L'edificio, di proprieta' di una societa' reggiana, era stato affittato a un datore di lavoro cinese che lavorava soprattutto per aziende emiliane e del Veneto. L'edificio e' stato sottoposto a sequestro e sono state comminate pesanti sanzioni.
Sequestri simili sono stati effettuati anche in centro-Italia (Fabro), dove una ottantina di operai cinesi lavoravano 12 ore al giorno per non più di 800 euro, quindi poco più di due euro e mezzo l’ora. Si tratta per lo piu' di giovani, tra cui molte donne, provenienti dalla stessa regione della Cina. Reclutati quasi tutti - e' emerso dall'indagine - direttamente nel Paese di origine dal loro connazionale denunciato per sfruttamento del lavoro.

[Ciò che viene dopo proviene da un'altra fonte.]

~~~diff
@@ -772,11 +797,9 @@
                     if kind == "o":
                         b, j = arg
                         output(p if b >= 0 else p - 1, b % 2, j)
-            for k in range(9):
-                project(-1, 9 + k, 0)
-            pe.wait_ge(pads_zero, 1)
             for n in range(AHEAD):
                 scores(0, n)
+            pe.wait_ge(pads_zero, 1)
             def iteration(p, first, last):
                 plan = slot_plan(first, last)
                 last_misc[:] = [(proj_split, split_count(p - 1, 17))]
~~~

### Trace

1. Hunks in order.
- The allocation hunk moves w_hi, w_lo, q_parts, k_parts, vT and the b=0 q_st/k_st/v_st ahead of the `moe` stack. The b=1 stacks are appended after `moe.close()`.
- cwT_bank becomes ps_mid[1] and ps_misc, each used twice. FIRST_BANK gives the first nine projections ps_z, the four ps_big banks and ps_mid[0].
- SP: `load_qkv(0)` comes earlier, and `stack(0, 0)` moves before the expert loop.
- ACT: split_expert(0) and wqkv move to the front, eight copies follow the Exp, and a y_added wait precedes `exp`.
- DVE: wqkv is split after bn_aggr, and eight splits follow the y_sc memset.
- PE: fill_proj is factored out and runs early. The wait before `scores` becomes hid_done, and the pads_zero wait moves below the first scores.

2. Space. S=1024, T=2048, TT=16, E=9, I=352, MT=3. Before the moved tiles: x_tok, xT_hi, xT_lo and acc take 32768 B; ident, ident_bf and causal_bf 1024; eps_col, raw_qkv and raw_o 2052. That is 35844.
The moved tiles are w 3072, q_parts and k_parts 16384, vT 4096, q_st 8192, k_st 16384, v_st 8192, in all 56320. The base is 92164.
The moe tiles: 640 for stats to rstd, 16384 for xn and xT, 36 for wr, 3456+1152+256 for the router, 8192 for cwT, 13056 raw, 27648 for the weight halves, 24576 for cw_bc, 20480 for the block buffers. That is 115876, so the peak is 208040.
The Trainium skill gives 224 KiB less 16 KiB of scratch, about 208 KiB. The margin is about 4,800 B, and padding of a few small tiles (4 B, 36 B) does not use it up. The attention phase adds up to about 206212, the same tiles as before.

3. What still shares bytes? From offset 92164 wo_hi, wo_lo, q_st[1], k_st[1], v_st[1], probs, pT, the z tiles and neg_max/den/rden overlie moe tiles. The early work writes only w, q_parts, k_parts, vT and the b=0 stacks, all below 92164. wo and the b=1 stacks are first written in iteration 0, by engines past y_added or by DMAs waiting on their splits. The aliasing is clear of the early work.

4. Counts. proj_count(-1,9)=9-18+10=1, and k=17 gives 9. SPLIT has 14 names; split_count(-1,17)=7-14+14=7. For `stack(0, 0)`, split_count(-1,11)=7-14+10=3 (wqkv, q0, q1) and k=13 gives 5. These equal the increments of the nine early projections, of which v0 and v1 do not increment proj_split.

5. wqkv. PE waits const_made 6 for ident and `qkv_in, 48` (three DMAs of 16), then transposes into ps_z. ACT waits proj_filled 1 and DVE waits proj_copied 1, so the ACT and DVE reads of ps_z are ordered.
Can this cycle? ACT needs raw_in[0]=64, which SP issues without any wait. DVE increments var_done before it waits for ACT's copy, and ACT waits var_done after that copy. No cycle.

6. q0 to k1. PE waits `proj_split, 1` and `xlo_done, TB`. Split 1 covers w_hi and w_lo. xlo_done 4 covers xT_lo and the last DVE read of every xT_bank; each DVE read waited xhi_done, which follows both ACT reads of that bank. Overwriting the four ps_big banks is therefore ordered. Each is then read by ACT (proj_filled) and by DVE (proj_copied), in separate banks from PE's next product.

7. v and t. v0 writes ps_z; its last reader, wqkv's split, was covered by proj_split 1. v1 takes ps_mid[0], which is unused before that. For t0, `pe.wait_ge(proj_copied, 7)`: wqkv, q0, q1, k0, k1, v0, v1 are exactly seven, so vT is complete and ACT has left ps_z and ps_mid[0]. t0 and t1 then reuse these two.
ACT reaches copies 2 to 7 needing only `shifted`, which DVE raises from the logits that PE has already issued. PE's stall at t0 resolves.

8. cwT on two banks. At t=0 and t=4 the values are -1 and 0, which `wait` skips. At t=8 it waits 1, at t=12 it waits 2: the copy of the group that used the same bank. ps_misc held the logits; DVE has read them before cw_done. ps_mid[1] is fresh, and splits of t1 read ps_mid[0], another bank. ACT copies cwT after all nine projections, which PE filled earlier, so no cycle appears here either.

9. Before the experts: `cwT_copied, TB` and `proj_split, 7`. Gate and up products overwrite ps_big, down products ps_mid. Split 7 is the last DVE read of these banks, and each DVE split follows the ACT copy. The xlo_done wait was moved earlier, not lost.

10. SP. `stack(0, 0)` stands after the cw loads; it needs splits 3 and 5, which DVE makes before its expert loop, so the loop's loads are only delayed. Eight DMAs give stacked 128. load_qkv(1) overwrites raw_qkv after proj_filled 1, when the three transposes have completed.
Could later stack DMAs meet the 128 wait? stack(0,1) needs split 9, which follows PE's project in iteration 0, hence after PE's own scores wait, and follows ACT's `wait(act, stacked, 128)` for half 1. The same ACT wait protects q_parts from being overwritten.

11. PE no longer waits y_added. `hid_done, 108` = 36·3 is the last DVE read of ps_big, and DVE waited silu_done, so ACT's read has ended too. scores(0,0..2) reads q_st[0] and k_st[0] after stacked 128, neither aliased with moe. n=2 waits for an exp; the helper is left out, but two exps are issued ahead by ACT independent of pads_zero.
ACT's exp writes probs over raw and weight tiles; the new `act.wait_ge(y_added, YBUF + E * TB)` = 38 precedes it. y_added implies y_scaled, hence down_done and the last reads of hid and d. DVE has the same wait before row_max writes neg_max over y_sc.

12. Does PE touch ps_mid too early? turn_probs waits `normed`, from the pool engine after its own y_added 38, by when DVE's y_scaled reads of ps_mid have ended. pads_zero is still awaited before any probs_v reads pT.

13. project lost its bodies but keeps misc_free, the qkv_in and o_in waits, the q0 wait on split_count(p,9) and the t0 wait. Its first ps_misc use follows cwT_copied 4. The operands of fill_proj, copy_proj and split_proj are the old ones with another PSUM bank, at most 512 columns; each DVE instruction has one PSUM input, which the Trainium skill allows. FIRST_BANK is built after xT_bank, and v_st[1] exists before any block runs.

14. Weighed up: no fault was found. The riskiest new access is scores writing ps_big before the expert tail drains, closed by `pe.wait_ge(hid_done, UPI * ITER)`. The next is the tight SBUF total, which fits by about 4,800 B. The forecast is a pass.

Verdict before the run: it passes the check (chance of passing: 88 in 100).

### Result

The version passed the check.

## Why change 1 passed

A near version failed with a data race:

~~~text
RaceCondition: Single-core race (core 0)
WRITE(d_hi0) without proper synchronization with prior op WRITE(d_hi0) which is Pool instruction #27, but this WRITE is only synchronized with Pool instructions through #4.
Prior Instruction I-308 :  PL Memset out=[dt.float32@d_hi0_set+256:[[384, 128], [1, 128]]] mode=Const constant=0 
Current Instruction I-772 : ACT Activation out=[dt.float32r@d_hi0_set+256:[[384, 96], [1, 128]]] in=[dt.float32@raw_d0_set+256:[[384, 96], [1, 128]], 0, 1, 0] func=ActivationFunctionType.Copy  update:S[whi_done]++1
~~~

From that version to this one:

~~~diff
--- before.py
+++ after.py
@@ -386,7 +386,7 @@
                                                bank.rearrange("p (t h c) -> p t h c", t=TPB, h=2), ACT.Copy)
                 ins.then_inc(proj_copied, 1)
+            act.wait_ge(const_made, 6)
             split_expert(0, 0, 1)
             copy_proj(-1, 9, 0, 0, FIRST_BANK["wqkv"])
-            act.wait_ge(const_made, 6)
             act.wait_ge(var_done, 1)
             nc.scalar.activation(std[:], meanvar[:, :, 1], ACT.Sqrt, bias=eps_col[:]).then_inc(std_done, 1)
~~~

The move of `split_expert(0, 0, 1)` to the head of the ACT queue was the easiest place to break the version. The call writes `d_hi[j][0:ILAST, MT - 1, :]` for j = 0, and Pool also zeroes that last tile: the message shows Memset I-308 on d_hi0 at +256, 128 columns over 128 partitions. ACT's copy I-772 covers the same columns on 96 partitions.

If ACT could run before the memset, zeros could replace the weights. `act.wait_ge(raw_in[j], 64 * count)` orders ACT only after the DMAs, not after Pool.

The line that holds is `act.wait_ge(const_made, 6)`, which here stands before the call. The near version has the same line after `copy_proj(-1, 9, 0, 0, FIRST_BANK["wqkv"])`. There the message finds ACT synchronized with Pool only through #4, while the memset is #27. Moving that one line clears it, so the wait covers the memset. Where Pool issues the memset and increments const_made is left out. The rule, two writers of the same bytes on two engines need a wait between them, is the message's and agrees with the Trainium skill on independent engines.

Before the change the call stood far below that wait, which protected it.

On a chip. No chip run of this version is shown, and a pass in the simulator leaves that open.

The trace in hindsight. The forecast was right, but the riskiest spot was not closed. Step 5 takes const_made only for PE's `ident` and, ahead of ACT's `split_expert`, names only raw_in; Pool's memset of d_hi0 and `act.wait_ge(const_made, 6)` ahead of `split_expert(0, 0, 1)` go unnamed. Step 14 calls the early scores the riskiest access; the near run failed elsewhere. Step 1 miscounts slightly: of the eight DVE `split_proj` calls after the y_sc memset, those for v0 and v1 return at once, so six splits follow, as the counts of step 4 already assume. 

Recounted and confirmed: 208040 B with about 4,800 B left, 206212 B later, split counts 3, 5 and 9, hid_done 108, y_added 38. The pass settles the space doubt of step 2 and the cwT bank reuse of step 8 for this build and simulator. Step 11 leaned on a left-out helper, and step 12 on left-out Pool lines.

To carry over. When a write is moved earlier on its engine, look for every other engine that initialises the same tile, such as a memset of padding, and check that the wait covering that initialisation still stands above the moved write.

L'attivita', secondo le fiamme gialle, veniva portata avanti a Fabro da almeno quattro anni. Praticamente segregati all'interno di quel luogo di lavoro, i lavoratori dormivano su materassi sporchi e malsani, poggiati anche sui pavimenti, consumando i pasti in un refettorio comune in condizioni igieniche disastrose, disseminato di alimenti avariati o in pessimo stato di conservazione, con a fianco, decine di macchine da cucire. Al termine dell'operazione, denominata ''Fabro Fibra'', i titolari delle due aziende sono stati denunciati per dichiarazione fraudolenta mediante l'utilizzo di fatture per operazioni inesistenti e omesso versamento di ritenute previdenziali e assistenziali mentre un terzo cinese, il cui scopo era quello di reclutare manodopera in nero per le due ditte in verifica approfittando dello stato di bisogno e di necessita' dei lavoratori, e' stato denunciato per sfruttamento del lavoro.